捨てたい過去。

わたしはいつも過去を切り捨てて生きてきた。たとえば小学校から中学校に、中学校から高校に、高校から大学に、大学から社会人に、転職の際に、引っ越しの際に、交際相手と別れた際に、自分の過去に封印をするようにその都度、人間関係をリセットしてきた。

捨てたい自分の過去。思い出すだけでも背筋が寒くなるような過ちや愚かごとをいっぱいしてきた。過去の自分は本当の自分ではないと思い込むことで、少しは自分の心の平安が保てるような気がしたし、実際にそうすることで前向きに生きられるような気がしていた。過去の自分を消しゴムで消して、生まれ変われると、どこかで信じていた。実際はそんなことないのだけど、少なくとも人間関係においては、そうしてきた。過去の自分を知ってるひとが誰もいない世界に行きたいと、いつも願ってた。

10年前、とあることをきっかけに、わたしは「蒸発」した。仕事も変えて髪型も変えて体型も変えて住処も変えて、みんなの前から消えた。こうしてわたしはなりたい自分になった、はずだった。
しかし、今の会社、すなわち、22歳の時に最初に入社した会社から分社した会社に入ったとき、わたしの過去を知っているひとばかりに囲まれ、それがわたしにとって大きなストレスだったのだろう。それに加えて、前にも書いた経緯もあって、わたしはうつ病になった。そして今では平社員に降格させられてしまった。過去を振り返らないつもりだったはずが、あの時こっちじゃなくあっちの道を選択していたら・・・と想像を巡らすこともあった。



そんな感じで、自分がたどってきた道を恐る恐る振り返ると、結局わたし自身が何も残してきていないことに気付く。それはわたし自身が選択したことなのだけど、なんていうのか、自分の存在証明がないことに寂しさを覚えることもある。
たとえば、わたしは独身である。結婚歴はなく、自分の血を引く子孫を残していないし、このす予定もつもりもないし、将来そういう機会も訪れないだろう。また、わたしは家や土地などの不動産を所有していない。
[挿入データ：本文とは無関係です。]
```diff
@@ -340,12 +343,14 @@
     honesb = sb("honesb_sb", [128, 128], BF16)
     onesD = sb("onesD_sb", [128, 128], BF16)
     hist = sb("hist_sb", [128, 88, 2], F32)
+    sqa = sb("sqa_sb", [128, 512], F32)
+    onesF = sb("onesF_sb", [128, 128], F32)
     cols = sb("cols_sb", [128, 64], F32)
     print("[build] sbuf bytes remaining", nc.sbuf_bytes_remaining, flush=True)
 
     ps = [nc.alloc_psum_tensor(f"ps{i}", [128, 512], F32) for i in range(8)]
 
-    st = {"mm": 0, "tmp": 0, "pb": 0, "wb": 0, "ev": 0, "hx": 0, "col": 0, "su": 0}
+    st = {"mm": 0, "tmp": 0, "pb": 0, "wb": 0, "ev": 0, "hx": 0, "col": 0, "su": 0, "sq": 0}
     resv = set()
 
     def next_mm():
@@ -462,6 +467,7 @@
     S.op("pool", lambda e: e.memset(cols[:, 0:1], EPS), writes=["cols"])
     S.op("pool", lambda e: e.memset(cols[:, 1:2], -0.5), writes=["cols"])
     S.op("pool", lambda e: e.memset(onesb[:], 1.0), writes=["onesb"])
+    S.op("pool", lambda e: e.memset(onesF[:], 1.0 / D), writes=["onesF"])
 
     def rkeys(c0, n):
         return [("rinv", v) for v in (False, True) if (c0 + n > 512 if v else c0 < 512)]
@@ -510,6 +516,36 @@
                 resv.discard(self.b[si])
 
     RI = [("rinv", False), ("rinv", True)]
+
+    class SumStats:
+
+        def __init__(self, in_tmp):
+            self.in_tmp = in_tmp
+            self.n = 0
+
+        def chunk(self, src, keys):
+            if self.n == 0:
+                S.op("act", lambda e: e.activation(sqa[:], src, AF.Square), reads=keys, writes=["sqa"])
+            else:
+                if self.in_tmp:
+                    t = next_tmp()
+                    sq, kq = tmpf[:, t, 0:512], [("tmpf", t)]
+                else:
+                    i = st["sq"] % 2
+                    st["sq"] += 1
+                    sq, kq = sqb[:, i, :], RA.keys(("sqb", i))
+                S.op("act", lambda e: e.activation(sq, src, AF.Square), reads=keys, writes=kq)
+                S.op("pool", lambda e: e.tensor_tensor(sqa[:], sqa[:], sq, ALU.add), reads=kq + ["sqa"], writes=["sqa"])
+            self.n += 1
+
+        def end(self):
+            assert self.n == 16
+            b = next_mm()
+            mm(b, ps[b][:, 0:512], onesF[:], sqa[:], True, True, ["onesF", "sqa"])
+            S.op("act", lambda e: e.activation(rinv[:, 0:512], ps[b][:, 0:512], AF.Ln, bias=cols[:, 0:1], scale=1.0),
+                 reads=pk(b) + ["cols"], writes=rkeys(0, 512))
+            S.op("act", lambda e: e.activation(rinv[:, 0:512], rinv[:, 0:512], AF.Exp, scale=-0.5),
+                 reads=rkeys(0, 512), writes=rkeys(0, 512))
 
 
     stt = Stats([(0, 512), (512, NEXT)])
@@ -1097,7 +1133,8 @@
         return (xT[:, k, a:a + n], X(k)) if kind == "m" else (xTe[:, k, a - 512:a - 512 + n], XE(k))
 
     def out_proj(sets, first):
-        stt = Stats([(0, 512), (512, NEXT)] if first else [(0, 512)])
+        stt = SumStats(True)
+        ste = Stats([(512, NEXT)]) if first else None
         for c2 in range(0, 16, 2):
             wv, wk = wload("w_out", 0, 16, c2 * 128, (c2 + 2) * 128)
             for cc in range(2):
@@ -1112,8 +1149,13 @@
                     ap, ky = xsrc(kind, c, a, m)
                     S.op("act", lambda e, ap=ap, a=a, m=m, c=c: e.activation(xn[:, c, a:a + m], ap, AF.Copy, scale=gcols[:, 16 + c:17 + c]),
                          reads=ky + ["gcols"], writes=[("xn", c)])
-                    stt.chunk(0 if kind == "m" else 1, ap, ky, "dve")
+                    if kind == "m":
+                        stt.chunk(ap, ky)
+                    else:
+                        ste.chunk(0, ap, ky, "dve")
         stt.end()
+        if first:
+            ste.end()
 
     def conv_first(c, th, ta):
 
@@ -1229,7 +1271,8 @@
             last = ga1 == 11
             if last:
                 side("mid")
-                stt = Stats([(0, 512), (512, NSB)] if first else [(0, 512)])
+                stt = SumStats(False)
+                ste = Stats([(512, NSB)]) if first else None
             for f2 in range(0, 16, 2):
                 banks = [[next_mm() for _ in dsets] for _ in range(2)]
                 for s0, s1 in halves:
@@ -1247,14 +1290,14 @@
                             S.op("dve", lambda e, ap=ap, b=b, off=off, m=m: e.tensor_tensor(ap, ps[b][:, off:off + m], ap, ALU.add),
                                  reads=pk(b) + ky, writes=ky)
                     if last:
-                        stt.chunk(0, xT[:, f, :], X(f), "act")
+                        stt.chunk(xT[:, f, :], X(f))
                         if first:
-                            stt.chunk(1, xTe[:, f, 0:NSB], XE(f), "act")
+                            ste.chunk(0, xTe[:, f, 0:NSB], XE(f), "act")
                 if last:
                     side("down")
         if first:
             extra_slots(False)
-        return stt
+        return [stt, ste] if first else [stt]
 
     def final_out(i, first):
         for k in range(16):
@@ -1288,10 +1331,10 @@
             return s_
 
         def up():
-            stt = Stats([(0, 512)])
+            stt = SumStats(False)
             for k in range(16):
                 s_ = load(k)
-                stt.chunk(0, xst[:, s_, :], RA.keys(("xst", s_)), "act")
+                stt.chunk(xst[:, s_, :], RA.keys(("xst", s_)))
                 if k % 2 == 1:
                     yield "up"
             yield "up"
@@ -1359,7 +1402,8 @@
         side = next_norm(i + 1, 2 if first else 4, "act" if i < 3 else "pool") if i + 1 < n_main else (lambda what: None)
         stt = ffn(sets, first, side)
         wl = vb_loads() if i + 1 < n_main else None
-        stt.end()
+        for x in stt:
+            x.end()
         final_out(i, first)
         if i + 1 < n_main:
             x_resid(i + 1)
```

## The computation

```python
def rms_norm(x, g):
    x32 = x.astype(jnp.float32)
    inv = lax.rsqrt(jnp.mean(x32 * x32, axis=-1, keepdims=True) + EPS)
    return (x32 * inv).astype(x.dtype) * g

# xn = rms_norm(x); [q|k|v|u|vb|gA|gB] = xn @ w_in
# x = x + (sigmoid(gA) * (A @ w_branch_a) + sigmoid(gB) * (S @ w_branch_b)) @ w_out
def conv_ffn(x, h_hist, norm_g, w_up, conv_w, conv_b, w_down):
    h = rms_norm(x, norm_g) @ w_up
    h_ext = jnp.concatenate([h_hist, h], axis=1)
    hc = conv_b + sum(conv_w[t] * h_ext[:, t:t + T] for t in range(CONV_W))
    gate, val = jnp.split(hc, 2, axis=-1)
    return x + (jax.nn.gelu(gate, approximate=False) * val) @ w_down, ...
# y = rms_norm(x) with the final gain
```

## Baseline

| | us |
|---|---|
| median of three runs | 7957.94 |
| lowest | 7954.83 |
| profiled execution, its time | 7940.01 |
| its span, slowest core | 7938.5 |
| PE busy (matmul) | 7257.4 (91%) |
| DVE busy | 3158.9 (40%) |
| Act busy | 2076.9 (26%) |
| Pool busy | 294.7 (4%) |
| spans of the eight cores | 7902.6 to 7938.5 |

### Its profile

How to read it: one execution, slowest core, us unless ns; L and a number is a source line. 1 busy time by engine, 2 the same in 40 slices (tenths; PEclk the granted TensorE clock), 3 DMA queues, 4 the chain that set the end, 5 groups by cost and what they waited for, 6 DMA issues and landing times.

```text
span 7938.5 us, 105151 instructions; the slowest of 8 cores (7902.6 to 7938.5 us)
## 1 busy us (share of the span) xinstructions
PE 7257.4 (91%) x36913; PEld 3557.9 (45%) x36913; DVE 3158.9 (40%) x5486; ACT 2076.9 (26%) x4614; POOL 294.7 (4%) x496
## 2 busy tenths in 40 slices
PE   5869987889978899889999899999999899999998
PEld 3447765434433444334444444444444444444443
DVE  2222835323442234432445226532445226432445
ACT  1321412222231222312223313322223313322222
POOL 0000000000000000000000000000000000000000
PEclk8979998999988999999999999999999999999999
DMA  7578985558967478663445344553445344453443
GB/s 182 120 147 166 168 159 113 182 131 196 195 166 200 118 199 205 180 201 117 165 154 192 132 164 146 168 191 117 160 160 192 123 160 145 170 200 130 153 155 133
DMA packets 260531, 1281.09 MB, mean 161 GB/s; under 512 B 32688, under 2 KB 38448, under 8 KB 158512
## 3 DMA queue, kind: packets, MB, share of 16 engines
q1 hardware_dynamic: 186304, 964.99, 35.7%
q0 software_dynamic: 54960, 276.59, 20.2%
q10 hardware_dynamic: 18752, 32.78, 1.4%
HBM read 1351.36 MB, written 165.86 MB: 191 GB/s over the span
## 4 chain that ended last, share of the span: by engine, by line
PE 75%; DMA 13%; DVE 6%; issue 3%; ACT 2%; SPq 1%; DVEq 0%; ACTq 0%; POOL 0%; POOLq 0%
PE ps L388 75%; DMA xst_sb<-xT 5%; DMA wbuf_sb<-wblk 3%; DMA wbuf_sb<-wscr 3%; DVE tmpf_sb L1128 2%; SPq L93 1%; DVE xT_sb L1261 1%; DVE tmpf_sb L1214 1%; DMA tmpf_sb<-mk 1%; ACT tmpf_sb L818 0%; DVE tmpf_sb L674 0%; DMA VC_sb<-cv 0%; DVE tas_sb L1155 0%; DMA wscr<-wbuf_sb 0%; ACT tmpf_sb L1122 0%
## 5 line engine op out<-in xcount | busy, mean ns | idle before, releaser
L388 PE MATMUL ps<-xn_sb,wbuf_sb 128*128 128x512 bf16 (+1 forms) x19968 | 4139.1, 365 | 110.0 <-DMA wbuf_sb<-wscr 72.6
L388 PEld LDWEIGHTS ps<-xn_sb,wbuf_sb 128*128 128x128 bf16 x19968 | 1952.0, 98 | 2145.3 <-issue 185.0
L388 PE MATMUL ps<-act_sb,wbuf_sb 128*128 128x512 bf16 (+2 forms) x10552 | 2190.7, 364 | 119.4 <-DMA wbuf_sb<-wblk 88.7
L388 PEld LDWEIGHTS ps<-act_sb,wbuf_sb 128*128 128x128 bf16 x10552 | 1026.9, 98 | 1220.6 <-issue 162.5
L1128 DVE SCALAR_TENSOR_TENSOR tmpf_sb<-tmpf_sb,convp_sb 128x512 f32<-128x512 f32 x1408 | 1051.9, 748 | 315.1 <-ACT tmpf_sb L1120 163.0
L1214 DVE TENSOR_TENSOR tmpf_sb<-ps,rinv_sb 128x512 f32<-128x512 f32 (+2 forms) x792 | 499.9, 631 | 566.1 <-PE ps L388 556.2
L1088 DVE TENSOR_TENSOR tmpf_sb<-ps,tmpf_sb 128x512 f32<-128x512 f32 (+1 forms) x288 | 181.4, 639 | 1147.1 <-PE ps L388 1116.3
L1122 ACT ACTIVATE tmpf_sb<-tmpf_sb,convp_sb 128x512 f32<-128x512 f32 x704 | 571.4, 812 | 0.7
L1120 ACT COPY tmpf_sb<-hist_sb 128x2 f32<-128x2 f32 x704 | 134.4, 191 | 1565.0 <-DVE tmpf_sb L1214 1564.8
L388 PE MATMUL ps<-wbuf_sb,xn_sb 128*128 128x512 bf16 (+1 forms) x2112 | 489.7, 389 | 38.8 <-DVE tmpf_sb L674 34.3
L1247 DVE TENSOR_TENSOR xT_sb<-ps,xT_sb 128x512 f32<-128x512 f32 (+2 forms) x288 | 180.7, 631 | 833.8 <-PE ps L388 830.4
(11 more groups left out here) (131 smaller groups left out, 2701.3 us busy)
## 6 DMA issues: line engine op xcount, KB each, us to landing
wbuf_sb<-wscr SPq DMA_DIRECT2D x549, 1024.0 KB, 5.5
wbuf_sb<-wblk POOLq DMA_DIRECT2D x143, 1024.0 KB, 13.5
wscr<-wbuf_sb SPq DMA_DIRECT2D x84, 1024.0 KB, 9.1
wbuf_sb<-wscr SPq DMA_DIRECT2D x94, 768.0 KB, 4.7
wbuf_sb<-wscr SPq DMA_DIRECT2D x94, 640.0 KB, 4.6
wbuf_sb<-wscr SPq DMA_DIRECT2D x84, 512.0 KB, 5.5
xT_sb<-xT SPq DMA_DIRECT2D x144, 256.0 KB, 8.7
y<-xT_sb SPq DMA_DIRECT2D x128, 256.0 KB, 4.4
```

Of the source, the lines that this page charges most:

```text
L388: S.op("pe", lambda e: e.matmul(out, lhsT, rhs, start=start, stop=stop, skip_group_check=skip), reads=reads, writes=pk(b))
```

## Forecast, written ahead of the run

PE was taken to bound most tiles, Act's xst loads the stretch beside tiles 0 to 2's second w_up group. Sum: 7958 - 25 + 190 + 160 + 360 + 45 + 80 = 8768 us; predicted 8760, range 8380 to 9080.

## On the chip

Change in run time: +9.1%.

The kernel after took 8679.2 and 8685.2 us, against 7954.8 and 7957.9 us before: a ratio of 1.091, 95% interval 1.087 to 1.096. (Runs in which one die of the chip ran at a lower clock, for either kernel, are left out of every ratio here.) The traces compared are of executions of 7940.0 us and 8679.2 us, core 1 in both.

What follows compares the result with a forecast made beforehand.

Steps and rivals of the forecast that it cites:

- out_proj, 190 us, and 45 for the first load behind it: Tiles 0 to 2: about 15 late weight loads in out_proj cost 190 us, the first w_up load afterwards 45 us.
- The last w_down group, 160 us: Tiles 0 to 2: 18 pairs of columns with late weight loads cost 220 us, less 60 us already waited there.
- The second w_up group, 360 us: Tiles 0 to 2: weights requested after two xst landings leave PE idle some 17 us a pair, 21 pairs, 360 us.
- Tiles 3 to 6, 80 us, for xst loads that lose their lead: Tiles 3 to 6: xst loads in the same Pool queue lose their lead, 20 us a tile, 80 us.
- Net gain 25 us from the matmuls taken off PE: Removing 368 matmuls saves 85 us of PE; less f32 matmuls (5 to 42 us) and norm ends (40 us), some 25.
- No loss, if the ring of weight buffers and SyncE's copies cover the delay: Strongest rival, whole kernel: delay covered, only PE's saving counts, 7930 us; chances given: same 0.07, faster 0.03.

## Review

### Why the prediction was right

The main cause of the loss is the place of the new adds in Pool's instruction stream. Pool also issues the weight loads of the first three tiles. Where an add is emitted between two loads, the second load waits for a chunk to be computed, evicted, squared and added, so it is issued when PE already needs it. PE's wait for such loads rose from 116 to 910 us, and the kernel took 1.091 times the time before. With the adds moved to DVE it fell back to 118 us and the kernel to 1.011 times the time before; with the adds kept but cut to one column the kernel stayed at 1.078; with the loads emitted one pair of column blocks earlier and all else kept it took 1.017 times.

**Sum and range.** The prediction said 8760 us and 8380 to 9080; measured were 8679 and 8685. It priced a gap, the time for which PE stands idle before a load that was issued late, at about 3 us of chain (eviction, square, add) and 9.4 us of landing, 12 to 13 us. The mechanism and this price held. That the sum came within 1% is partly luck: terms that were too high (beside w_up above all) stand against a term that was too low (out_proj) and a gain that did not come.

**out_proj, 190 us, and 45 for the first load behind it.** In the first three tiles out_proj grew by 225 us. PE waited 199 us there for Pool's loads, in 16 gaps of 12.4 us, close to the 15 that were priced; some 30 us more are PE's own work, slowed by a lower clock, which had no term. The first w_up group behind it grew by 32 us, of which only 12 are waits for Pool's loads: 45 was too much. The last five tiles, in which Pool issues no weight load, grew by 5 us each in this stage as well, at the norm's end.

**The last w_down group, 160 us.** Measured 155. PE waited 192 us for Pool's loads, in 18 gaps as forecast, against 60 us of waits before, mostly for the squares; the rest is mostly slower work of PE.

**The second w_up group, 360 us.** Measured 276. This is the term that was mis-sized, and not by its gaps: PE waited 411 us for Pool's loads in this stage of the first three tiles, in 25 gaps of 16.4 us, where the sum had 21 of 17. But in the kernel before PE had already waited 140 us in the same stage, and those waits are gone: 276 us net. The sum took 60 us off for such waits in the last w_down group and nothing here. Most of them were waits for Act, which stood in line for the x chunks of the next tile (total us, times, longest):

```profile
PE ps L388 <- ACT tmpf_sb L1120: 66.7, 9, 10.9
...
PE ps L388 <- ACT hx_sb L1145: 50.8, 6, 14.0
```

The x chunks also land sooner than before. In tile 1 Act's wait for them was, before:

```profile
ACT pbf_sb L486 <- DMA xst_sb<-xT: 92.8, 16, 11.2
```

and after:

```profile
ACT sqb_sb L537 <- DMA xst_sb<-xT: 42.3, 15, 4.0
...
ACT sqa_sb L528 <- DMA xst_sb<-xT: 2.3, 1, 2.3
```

かつてはすごく欲していた時期もあったのだけど、大きな負債を抱え込む勇気もなかったし、結果的に子孫を残さないのだから、資産を残しても意味がないわけだし、今年になって降格の憂き目にあったのだから、結果的にそれは正解だった。それよりもなにも、それまでわたしが関わってきた多くの人間の記憶にすらわたしが残っていないのではないかと思う。これは自分で望んだことだからしょうがないのだけど、このままいくとわたしは、今流行の「孤独死」しかねない。過去の知り合いなどはどうでもいいのだけど、せめて今なかよくしている人たちにだけは見送られたいと思っているのはわがままなのだろうか。理想的な死に方は、いつも呑んでるバーの階段から酔っ払って落ちて、頭を強打してそのまま死んでしまい、お店の関係者や常連さんなどの仲のいいひとたちに、わたしが死んだことが認識され、ついでに彼らに見送られながら土に帰りたいというものだ。身勝手だろうけど、本当にそんなふうに逝ければいいのにって、いつも考えてる。


レゾンデートル(raison d'etre)という言葉がある。存在意義、存在理由という意味だ。わたしのレゾンデートルはいったい何なのだろう。他人を不快にさせることはあれど喜ばすことはできないし、子孫も残せないし、仕事で大きなディールを扱うこともないし、大きな成果を残すこともできない。生きている意味がないということではないのか。
だから今の人生に執着はない。どうせ長く生きたところで、いつになったら仕事を辞められるか判らないし、退職後も年金だけの生活でひもじい思いをしたくはない。別に今すぐ死にたいとかそういうことではないのだけど、いつ死んでもいいとは思ってる。だからもう、やりたいことだけをやる。やりたくないことはやらない。バイクに再びまたがり始めたのもそんなところからきている。
後悔しても仕方がないし、そもそも後悔してたら自殺しかねないから過去を捨てているわけだし、今さら人生をやり直したいとも思わないし、今はそれなりに楽しいし―――つらいことから目をそむけているだけだけど、


と、ここまで書いてピタッと筆が止まってしまった。
考えがまとまらなくなってきたというか、書きはじめるときに頭の中にあった結論めいたものが消えてしまった。いったい自分はなんなのか、生きてる価値があるのだろうか、レゾンデートルがあるのだろうか、他人の記憶に残るだけの価値があるのだろうか、元々持ってなかった自信が消えようとしている。別に死を望んでいるわけではないのだけど、いつ泡のように消えてもいい、そんなふうに生きていきたい。